Lego Pharaoh's Quest
- Subject: Egypt Exploration
- Availability: 2011–2012
- Total sets: 9
- Characters: Jake Raines; Mac McCloud; Professor Hale; Helena Skvalling;
- Official website

= Lego Pharaoh's Quest =

Lego theme

Lego Pharaoh's Quest is a discontinued Lego theme that was first introduced in 2011. It uses elements from the previous Lego Adventurers theme. The Lego Pharaoh's Quest theme was discontinued by the end of 2012.

==Overview==
The product line focuses on an archaeologist Professor Archibald Hale who is on the trail of Amset-Ra, a long lost Pharaoh, and his six mysterious treasures.

==Characters==
Minifigures for the Pharaoh's Quest are broken up into two groups, humans, who serve as the heroes, and the creatures who serve the Pharaoh. There are also six treasures that referenced as being the items that the humans seek to stop the Pharaoh from gaining the power to take over the world.

===Adventurers===
- Jake Raines: He is a famous ace pilot and adventure hero. The hero of the storyline.
- Mac McCloud: The team's expert mechanic, driver and demolitions specialist.
- Professor Archibald Hale: The scholarly Professor Archibald Q. Hale discovered the legend of Amset-Ra and set him on the quest to find the six lost treasures.
- Helena Skvalling: She speaks 7 languages and is an expert at deciphering maps.

===Pharaoh foe===
- Pharaoh Amset-Ra: Ruled ancient Egypt thousands of years ago and hoarded his riches. Sought immortality and great power, but was sealed away when 5 of the 6 treasures that would grant him power to take over the world were stolen.
- Mummy Warrior: Serve their master, the Pharaoh and travel in packs.
- Flying Mummies: More dangerous, but rarer, they soar through the sky on magical wings of Horus.
- Anubis Guard: Elite warriors of the Pharaoh that wear masks of the jackal headed Anubis. Their wrappings have been enchanted to make them almost as strong and tough as stone. They protect the Scorpion Pyramid.
- Giant Scarab: The scarab has been in hibernation for thousands of years waiting for an adventurer to try to dig up the golden stone.
- Stone Cobra: The stone cobra looks like mere sandstone carving but with the Pharaoh's command it will come to life and defend the Golden scarab shield.
- Sphinx: This statue is no myth it will magically come to life and defend the golden sword from all attackers.
- Giant Scorpion: This stone statue turned to stone to protect the sixth treasure from invaders and adventurers.

==Launch==
The Lego Pharaoh's Quest theme was launched at the American International Toy Fair in 2011. As part of the initial launch, The Lego Group released six Pharaoh's Quest Lego sets.

==Construction sets==
According to BrickLink, The Lego Group released 9 playsets and promotional polybags as part of the Lego Pharaoh's Quest theme. The product line was eventually discontinued by the end of 2012.

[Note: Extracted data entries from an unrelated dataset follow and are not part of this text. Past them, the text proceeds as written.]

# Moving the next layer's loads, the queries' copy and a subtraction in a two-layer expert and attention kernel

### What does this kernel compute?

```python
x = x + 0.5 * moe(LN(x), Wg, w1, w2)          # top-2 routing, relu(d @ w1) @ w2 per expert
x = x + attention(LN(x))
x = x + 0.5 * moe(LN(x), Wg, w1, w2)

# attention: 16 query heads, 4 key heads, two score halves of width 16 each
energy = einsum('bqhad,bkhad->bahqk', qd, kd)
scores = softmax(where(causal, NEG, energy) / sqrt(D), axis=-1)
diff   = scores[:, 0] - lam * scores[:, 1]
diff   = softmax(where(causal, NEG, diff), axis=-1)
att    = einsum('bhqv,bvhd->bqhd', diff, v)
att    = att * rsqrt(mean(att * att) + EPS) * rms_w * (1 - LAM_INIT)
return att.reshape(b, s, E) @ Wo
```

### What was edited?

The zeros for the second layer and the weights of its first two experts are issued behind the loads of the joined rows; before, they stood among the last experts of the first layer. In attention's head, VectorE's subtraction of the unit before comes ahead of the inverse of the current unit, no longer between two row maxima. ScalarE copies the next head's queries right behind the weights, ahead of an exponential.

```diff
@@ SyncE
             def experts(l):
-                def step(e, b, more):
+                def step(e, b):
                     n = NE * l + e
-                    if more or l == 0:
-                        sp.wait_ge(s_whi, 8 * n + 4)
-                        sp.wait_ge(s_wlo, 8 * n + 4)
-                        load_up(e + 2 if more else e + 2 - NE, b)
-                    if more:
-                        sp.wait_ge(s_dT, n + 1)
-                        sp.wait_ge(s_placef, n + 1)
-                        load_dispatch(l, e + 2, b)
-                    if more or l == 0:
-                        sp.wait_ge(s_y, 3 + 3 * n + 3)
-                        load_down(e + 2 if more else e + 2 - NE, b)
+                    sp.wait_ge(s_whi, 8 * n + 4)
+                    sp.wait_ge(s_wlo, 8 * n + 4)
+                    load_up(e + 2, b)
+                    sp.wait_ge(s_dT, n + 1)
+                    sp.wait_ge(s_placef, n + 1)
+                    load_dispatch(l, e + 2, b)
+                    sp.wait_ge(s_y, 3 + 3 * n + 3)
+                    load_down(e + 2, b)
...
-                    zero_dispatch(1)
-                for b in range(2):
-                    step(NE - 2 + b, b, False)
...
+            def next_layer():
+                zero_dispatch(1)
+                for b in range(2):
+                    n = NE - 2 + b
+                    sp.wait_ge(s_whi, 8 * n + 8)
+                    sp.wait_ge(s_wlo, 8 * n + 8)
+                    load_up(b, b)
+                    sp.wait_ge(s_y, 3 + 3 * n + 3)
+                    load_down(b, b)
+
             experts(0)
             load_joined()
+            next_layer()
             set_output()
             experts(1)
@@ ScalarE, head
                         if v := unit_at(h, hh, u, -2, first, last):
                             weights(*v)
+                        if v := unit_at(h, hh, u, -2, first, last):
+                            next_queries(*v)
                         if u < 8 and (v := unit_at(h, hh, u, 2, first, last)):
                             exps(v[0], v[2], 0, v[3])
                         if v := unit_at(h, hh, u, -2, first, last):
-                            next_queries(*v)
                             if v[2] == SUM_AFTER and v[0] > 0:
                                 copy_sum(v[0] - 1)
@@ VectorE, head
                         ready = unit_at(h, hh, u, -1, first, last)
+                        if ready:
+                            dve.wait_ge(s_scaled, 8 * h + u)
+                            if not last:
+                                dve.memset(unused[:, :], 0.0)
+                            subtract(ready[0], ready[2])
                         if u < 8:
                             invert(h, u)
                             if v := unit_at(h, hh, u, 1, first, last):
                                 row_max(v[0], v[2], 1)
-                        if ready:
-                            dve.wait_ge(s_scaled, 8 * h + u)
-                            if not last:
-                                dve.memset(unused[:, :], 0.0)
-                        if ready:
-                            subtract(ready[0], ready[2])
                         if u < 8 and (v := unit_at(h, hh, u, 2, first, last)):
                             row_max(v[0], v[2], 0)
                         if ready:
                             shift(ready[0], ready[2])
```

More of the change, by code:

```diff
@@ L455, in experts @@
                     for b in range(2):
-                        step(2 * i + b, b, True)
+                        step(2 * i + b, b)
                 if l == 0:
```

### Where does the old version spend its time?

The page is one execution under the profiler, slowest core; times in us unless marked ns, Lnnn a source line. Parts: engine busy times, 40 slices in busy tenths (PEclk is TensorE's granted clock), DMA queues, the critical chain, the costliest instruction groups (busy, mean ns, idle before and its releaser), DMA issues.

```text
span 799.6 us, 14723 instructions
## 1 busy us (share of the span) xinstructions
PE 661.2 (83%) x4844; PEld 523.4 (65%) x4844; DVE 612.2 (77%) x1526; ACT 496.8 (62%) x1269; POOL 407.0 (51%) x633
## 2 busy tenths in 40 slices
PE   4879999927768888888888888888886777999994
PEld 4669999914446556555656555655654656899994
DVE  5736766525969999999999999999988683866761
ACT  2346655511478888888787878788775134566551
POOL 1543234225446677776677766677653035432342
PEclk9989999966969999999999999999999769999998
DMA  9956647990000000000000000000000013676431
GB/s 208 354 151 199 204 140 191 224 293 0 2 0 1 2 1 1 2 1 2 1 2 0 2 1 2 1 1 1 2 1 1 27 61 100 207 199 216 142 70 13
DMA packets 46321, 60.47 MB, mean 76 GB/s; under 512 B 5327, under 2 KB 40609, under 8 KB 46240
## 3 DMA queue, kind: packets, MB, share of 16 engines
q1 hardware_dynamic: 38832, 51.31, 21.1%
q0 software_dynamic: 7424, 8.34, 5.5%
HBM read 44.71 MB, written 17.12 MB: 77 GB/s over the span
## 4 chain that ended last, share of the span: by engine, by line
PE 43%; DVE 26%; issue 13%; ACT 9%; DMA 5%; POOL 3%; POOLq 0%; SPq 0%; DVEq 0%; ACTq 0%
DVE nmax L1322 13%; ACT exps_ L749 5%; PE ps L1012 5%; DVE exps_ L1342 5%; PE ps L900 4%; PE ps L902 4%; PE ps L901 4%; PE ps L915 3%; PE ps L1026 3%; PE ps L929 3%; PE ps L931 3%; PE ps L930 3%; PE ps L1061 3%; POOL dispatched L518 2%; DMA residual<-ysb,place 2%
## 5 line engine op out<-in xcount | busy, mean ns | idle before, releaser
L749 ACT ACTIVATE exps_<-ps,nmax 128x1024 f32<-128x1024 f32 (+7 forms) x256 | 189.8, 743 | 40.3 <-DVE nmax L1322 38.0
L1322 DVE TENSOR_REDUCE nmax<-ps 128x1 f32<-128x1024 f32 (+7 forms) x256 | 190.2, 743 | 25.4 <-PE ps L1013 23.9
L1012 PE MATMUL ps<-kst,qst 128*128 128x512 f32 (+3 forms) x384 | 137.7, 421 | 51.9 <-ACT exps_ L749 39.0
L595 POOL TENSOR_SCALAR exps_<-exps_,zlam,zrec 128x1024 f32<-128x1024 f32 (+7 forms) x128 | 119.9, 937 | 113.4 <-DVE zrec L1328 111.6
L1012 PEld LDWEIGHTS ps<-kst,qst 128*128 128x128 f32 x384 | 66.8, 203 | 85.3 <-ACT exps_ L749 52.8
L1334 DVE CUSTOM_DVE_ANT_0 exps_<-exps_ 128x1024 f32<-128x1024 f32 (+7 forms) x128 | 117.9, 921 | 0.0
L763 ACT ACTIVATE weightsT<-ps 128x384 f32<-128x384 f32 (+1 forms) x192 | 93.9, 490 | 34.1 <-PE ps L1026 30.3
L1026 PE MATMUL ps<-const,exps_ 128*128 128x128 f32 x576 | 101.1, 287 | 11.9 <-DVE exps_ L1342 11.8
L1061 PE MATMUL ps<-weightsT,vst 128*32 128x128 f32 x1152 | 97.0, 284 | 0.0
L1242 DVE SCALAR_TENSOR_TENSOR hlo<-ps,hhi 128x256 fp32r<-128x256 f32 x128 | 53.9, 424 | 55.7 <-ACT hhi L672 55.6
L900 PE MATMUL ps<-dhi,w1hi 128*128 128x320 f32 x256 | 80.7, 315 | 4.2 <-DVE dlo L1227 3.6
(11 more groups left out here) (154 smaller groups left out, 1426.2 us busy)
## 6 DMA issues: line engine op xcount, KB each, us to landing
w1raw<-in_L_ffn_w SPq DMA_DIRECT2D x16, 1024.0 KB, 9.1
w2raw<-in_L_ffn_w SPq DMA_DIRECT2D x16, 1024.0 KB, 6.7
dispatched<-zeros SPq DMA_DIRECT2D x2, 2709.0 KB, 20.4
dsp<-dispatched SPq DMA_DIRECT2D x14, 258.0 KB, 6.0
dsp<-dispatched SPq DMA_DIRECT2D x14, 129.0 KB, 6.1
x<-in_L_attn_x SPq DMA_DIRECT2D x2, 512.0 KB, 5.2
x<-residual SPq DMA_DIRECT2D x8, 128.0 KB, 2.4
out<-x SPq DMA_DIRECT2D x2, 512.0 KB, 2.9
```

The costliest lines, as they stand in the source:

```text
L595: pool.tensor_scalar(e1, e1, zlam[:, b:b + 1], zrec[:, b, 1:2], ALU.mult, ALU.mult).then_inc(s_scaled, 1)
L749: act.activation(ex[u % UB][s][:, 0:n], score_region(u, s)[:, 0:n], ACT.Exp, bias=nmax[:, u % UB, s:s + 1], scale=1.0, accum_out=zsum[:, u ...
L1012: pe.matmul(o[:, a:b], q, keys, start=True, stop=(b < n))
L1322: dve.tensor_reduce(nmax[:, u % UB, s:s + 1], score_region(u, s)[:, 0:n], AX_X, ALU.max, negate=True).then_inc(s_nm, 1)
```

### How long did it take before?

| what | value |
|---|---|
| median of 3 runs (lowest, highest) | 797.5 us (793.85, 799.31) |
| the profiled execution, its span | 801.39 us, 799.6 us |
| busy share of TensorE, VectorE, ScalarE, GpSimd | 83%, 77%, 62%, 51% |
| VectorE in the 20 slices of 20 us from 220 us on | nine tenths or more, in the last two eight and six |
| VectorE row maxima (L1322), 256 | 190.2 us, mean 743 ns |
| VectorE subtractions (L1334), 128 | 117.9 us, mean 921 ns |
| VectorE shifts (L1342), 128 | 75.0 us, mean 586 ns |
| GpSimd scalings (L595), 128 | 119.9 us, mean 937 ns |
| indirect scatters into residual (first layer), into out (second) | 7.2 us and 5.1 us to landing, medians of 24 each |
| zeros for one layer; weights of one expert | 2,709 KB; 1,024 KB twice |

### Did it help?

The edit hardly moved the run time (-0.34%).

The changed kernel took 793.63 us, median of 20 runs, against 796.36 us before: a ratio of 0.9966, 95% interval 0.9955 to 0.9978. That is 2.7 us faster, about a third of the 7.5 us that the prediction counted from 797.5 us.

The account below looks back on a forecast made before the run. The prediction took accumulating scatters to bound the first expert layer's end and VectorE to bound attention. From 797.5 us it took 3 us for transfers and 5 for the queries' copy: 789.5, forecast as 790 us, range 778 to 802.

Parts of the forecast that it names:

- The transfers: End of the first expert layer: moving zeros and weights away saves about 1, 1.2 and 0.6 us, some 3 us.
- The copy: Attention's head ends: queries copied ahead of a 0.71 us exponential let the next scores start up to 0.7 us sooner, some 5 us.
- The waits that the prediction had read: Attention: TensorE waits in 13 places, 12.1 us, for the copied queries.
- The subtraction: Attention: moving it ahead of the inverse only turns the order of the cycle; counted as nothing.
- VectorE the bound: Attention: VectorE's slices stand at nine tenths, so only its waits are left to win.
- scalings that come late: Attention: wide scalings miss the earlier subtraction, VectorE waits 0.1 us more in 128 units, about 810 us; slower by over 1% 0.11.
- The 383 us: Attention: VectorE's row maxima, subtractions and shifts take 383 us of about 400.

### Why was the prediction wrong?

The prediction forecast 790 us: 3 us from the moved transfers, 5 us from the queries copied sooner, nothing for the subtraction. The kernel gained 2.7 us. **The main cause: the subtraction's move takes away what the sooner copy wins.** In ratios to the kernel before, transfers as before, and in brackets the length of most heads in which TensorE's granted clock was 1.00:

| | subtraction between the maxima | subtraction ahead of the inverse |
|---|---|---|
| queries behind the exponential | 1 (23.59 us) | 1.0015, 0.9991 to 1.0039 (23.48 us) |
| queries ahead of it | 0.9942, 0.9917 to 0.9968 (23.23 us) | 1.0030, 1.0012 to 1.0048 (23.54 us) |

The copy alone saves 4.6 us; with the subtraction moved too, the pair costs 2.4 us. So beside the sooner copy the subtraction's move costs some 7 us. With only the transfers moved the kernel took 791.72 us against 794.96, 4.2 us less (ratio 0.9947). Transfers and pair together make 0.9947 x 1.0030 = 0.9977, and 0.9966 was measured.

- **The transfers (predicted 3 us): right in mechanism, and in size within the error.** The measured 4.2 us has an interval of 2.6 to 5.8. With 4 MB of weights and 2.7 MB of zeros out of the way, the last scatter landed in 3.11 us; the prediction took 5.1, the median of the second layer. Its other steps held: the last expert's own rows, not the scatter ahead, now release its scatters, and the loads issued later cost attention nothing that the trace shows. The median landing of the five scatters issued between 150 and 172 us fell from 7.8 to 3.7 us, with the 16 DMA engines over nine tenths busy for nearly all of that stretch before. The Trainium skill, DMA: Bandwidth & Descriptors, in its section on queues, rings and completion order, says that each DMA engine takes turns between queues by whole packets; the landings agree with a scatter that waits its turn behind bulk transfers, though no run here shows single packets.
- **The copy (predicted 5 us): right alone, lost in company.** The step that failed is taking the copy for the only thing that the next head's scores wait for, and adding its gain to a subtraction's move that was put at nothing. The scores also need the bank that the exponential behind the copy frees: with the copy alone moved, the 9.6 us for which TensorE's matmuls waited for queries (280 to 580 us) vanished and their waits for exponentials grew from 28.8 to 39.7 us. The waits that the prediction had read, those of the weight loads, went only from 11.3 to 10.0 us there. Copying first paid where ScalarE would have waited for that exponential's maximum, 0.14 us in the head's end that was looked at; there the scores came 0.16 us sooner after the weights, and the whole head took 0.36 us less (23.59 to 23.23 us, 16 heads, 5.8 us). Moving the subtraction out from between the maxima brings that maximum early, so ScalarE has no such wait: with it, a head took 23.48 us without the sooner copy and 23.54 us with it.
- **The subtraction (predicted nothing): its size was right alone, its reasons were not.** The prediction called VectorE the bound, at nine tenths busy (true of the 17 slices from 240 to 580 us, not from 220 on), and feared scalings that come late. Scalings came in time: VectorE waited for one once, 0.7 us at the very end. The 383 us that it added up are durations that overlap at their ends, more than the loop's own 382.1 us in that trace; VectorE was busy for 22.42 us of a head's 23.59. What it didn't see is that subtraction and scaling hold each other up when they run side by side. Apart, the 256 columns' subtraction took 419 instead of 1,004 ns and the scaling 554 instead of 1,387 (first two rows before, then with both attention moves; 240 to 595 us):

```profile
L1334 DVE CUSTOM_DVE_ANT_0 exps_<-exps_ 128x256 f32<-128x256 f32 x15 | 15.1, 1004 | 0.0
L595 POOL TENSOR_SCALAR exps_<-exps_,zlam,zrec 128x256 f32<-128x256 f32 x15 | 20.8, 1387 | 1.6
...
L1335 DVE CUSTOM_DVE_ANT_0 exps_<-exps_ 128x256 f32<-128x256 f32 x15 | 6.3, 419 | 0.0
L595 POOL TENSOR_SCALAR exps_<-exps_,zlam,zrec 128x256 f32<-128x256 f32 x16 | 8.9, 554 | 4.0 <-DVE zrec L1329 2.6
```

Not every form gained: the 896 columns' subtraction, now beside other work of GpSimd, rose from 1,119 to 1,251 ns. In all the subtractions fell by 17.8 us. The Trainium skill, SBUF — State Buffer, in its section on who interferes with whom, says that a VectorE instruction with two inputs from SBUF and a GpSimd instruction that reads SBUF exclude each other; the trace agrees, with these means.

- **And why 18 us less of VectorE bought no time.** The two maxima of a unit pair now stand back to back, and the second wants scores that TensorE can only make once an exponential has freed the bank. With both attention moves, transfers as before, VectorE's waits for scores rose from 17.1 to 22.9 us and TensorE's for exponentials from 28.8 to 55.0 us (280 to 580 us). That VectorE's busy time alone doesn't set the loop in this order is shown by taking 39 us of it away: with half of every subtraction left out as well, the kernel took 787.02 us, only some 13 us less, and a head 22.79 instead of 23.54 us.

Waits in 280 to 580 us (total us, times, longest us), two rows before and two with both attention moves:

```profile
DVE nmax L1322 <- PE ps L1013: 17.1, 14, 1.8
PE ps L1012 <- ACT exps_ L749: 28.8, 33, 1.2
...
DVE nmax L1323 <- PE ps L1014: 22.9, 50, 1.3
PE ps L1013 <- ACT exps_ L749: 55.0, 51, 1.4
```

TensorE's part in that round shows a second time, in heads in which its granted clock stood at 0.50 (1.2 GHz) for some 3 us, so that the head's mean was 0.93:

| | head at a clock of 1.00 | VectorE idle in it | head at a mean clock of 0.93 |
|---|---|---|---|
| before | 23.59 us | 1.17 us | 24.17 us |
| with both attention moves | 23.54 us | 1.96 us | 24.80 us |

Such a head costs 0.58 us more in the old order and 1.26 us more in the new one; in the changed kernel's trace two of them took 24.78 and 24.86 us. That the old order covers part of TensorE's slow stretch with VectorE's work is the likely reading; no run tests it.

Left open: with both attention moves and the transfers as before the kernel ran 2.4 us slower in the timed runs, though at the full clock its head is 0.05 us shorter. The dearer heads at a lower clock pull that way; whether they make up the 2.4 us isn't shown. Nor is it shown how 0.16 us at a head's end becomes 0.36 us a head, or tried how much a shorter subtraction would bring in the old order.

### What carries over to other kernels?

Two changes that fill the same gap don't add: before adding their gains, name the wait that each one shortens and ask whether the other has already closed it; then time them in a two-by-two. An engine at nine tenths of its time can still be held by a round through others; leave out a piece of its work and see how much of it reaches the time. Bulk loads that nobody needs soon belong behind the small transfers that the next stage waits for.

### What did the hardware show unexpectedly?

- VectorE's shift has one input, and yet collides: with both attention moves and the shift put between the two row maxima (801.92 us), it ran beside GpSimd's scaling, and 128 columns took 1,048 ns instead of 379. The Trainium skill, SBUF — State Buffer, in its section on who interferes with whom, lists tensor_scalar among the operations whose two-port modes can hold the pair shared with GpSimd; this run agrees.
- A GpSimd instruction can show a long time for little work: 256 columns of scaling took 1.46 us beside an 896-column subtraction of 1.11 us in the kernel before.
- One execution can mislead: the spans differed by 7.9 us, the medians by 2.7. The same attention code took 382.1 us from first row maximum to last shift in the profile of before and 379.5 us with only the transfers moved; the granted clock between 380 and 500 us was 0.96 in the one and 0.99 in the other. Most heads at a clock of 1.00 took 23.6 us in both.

The first release included six sets. The largest of the six sets was "Scorpion Pyramid" which included 792 pieces and seven minifigures. In addition to the first release of sets two polybag sets were released in 2011 as newspaper promotions in the United Kingdom and Ireland and a battle pack which included three minifigures and a sarcophagus was released around the same time as the main sets.

Lego have also released accompanying products branded under the Pharaoh's Quest theme. These include a Coin Bank which included 166 Lego elements, a three piece magnet set consisting of the Jake Raines, Amset-Ra, and Anubis Guard minifigures each attached to a magnetized brick, and three key chains with the key chain attached to the same minifigures featured in the magnet sets.

==Theme park attractions==
In 2002, Kingdom of the Pharaohs was introduced to Legoland Deutschland Resort featuring Temple X-pedition, Pyramid Rallye, Desert X-cursion and Holiday Village Entrance/Exit

In 2008, Kingdom of the Pharaohs was introduced to Legoland Windsor Resort featuring Laser Raiders.